The Revolving Door of British Politics

The revolving door of British politics is often dismissed, brushed under the rug or ignored due to its unreachable and masked nature – there are no laws against health ministers working for private health firms who directly benefit from its privatisation, but it doesn’t feel very democratic. But hey, it all makes sure our “Parliament is enhanced”, as George Osborne describes it. The revolving door analogy refers to the movement of personnel from legislative and regulatory bodies directly into the industries that are affected by that very legislation and regulation and vice versa. Remember George’s Osborne budget back in 2013 that was splashed all over headlines in papers like the Evening Standard? From now on George Osborne will be writing those very headlines as he takes up his new job: chief editor of the Evening Standard.
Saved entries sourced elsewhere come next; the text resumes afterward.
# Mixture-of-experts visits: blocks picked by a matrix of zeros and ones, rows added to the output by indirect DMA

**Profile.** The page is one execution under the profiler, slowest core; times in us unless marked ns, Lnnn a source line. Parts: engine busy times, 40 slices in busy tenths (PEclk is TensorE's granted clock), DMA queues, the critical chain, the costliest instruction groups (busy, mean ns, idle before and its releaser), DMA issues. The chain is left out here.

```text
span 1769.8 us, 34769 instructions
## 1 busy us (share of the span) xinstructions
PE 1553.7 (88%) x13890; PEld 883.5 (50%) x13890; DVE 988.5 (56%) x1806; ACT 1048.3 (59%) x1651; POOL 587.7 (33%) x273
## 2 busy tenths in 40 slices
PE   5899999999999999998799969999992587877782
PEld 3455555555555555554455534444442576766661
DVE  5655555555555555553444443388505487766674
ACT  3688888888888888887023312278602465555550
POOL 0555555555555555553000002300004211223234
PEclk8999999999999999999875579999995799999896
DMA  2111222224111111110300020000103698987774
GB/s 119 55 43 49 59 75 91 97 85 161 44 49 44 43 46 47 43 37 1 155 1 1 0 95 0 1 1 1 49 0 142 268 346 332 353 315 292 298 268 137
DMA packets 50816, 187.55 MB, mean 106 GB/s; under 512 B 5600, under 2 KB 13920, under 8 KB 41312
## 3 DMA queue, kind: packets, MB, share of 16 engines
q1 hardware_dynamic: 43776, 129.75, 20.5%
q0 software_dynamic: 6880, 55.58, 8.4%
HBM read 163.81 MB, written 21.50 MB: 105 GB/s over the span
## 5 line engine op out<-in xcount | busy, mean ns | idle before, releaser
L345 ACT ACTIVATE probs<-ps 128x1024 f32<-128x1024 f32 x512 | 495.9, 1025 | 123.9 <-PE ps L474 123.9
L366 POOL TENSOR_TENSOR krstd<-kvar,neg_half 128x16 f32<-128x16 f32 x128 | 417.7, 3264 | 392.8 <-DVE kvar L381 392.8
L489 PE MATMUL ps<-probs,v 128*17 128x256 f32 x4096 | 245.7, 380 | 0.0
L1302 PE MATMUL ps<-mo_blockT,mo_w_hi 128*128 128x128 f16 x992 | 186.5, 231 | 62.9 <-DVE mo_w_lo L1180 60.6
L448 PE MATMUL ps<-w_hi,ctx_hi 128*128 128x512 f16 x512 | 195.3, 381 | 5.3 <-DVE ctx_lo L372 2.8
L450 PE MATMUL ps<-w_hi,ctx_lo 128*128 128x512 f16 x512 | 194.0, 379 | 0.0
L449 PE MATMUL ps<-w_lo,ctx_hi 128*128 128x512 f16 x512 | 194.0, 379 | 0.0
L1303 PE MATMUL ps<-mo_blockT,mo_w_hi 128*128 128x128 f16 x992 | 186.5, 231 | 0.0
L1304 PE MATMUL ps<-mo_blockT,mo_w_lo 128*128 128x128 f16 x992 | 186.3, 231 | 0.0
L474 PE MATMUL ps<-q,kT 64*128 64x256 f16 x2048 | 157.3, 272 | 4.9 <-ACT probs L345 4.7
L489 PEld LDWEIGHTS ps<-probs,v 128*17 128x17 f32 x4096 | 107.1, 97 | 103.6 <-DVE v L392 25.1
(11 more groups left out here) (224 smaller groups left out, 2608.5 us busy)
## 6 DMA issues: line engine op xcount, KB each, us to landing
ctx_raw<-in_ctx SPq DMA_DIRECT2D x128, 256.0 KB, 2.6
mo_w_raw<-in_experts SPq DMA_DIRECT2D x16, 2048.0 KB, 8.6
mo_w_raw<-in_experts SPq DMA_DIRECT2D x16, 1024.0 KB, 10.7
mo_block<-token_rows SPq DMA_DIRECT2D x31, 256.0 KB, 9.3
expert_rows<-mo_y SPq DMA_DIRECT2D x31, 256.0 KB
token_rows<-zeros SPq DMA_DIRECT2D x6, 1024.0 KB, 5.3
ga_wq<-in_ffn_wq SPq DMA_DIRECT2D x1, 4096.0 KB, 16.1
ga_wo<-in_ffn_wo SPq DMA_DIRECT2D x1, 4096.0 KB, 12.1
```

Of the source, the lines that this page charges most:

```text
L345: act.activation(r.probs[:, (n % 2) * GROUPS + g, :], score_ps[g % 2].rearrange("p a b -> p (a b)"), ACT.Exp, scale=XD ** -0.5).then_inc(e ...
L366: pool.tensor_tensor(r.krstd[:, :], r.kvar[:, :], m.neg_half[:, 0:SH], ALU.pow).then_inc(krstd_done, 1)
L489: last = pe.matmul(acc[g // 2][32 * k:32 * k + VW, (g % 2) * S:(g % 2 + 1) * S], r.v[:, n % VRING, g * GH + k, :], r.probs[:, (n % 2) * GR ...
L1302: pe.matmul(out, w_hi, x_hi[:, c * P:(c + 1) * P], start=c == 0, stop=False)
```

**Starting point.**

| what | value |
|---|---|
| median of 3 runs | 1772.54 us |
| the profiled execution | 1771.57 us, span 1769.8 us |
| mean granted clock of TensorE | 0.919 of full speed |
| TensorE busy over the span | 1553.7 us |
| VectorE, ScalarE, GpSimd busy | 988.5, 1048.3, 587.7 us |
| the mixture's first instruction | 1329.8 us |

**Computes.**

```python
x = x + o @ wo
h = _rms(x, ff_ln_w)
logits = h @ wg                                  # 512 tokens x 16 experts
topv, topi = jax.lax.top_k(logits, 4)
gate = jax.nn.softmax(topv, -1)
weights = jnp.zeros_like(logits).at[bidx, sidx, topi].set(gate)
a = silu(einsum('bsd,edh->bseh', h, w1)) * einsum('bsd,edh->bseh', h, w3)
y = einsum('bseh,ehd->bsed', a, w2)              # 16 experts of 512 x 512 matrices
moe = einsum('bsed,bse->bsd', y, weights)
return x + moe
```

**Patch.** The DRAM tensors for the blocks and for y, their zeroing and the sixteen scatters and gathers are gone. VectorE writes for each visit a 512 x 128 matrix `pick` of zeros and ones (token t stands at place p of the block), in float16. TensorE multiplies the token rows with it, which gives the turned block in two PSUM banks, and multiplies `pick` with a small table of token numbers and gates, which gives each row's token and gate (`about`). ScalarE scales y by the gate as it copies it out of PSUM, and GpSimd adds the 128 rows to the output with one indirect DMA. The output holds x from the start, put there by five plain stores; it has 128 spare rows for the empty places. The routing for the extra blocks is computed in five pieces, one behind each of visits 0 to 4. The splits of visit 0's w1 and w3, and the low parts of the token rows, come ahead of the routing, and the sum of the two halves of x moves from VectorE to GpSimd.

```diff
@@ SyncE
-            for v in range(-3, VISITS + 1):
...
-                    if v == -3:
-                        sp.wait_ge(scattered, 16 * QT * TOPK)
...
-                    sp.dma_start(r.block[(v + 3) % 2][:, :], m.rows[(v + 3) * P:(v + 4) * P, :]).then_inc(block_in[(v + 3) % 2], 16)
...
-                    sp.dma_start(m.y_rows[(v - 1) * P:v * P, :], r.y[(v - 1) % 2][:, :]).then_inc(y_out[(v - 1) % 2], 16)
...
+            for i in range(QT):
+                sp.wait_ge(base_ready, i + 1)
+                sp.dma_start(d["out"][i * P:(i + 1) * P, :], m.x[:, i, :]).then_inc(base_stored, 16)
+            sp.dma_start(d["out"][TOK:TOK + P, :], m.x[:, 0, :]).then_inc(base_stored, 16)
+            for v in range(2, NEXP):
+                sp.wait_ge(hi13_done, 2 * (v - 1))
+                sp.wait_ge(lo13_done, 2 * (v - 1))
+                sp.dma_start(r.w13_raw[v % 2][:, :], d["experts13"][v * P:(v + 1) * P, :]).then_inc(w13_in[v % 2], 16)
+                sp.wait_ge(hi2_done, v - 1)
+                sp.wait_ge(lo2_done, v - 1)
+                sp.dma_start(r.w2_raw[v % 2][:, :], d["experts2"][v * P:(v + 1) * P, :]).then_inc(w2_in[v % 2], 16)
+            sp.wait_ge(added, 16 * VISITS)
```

George Osborne has received huge amounts of scrutiny over his new second job but I really don’t see why… as his job title satirically mirrors, it really is standard for members of Parliament to take up second jobs by which they can facilitate their vested interests. It is commonplace to see people who used to be journalists ruling the county, and people who used to rule the country becoming journalists – Boris Johnson and Michael Gove both have their humble beginnings in journalism to thank for their positions. Public office gives ministers many advantages: power over policy, access to the inner workings of government, influence and connections. As I mentioned earlier, it goes almost unquestioned for health ministers to take up jobs in private health companies or defence ministers to work in arms firms – and remember the sugar tax proposal that was so rigidly opposed by many Tories? Their Tory drinks party was sponsored, and attended by, the British Soft Drinks Association - (who are desperate to keep their tax rates low) – during the discussions over the sugar tax! That feels a bit more sinister. 

The blurred distinction between the media and British political power has been increasing for decades, but having a serving member of government writing headlines about that very government in one of the most influential papers in England feels even more Machiavellian than usual. I dread to think what Osborne’s new power will manifest itself as during the next general election, especially following the power of the media in the 2015 election – where Ed Milliband’s bacon sandwich was actually deemed influential enough for a front page on The Sun. Corporate interests have become entrenched in the UK political process, big business is colonising British politics.


We will have to wait and see what George Osborne does with his new position. At least members of Parliament aren’t even trying to hide it anymore – British politics is becoming an elitist free-for-all, with a façade of Parliamentary “enhancement”.